So what? I'm not trying to troll here (well, maybe a little) but honestly, who cares?
This whole mentality of "Us against the world" is kinda amusing to me. I guess it's because I'm not a developer, or something, I dunno.
But this is one artist saying "Software X is/was expensive, so I'm using a different and free solution." Ok, great, good for her. So now what?
Sent from your iPad.
Anyone who believes this has never tried to record and mix multitrack audio on Linux
I agree with the premise of this article: Linux is a perfectly good platform for digital audio creation and editing. It might even be better than a Mac, depending on how you weigh different pros and cons. But I unfortunately don't really feel I learned much from this article about why Linux is a good choice. All the apps he mentioned (Audacity, Ardour, etc.) are available for both platforms. And his reasons for switching, like the lack of a tree view in the OS X finder, strike me as weirdly trivial and not music related.

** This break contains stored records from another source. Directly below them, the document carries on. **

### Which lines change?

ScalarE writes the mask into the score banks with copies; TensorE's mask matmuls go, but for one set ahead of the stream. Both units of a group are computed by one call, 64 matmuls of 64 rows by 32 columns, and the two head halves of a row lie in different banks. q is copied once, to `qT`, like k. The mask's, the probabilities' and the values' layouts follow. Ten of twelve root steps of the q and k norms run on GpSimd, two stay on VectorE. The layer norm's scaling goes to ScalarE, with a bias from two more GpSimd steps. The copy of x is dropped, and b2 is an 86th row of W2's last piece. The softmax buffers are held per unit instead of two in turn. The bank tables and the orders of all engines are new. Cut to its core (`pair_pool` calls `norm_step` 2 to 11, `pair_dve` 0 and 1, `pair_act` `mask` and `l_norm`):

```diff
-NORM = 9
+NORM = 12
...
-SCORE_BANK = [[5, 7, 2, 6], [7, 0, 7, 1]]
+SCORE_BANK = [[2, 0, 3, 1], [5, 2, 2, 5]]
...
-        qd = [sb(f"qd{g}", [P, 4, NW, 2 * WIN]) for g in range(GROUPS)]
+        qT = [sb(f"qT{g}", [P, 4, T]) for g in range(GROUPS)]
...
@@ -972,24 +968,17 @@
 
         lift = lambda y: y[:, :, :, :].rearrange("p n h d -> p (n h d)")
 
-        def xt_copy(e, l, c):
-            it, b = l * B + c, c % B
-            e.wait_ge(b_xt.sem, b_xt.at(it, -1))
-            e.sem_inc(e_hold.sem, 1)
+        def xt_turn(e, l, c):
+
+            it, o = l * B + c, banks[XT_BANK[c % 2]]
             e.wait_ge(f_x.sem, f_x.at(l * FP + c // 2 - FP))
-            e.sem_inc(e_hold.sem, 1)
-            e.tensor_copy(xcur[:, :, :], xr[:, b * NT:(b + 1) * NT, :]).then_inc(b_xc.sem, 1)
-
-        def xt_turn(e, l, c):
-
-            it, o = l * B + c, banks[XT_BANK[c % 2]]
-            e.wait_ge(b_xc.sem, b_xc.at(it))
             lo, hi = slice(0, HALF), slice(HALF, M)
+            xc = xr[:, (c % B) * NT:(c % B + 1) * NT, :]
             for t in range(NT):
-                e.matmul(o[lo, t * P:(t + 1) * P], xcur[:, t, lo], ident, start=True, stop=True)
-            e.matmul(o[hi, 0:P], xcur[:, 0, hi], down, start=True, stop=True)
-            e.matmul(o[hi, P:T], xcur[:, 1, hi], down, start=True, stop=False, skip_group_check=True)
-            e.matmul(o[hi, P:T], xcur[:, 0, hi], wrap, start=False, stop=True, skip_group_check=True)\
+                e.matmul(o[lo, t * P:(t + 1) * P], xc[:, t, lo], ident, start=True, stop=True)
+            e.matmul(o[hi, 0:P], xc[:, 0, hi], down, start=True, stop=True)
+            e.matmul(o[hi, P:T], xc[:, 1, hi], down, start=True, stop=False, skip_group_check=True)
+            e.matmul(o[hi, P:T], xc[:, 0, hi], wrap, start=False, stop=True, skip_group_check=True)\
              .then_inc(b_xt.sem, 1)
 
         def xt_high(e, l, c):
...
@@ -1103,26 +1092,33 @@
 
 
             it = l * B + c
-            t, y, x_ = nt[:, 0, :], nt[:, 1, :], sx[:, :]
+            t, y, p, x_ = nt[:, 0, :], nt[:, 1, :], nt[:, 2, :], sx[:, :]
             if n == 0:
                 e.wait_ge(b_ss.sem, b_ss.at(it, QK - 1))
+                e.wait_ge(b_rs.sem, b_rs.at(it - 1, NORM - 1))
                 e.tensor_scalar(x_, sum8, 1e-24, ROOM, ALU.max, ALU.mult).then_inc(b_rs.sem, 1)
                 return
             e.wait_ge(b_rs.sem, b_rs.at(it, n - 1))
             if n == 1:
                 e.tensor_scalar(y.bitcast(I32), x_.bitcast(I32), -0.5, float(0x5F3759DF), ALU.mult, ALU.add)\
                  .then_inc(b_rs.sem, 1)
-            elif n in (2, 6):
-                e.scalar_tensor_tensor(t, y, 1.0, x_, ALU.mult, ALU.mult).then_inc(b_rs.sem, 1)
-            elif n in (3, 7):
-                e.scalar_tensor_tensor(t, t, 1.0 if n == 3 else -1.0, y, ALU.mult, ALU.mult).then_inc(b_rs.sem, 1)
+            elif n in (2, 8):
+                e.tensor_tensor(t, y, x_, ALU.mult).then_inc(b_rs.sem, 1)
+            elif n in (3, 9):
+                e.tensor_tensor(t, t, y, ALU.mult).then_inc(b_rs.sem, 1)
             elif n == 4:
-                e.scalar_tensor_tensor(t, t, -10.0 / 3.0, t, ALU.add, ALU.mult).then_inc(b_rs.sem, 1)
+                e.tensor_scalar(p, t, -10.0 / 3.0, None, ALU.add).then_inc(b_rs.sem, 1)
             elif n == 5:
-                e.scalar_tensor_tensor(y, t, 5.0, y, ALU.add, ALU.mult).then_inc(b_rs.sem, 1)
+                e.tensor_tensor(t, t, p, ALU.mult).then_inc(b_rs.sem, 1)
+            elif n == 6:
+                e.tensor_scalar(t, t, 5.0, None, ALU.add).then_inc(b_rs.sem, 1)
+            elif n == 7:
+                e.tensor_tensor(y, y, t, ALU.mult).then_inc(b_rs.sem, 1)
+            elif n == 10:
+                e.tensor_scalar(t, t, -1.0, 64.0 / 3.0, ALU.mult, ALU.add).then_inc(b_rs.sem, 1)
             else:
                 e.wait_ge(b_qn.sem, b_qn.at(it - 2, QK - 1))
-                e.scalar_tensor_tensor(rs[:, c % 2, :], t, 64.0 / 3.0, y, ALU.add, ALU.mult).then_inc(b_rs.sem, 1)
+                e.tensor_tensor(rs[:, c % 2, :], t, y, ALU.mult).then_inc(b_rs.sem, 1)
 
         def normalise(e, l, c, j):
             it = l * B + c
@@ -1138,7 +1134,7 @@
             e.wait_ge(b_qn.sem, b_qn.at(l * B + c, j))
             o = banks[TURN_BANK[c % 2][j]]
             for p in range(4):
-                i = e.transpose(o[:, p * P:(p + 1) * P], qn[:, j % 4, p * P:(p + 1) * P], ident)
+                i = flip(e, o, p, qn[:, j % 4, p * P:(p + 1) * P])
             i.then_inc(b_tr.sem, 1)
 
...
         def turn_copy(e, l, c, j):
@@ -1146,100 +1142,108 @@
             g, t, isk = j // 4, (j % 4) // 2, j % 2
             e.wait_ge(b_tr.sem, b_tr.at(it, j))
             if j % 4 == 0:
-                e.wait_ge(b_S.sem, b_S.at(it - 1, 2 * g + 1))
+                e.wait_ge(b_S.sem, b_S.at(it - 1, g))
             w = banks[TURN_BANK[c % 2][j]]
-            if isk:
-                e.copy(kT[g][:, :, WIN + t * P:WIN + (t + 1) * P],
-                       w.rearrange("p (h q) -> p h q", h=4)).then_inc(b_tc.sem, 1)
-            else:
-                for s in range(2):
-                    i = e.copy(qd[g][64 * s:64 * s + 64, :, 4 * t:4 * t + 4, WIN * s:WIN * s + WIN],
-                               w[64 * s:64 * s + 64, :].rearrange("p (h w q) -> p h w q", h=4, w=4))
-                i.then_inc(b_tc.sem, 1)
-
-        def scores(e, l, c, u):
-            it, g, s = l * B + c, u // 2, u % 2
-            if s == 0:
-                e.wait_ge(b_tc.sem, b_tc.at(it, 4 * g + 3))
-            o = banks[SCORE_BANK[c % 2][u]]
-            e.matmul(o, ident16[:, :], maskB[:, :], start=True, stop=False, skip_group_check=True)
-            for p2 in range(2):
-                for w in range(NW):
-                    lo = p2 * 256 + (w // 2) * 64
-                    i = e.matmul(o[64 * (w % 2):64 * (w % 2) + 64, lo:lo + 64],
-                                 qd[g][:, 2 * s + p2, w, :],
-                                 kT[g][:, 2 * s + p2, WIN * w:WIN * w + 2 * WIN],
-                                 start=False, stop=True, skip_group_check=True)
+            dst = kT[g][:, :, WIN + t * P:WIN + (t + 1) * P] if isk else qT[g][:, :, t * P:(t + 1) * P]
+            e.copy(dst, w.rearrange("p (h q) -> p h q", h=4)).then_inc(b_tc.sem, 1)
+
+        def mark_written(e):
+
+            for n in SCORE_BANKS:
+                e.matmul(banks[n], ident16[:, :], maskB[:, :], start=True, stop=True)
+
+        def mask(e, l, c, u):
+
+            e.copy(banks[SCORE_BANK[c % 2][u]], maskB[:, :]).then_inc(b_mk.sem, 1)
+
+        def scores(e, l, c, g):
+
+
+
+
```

As someone who's done some published research on audio latency/jitter issues in a former life, I'm also somewhat annoyed by how much these sorts of articles focus on tech like JACK and low-latency kernel patches. This used to be a huge issue, but I suspect it shouldn't be nearly as high up anyone's priority list as it used to be--- back in the 2.4.x. series kernels, when the default kernel's clock tick used 10ms granularity and scheduling was flaky, it made a much bigger difference. Today, I suspect this sort of behind-the-scenes performance is only infrequently the bottleneck in anyone's audio performance; when I see actual glitches in performances, they can often be fixed by much more boring scheduling tweaks like "nice -19" on the processes that are bottlenecks in the audio path, or finding bugs in how you're setting up your callbacks.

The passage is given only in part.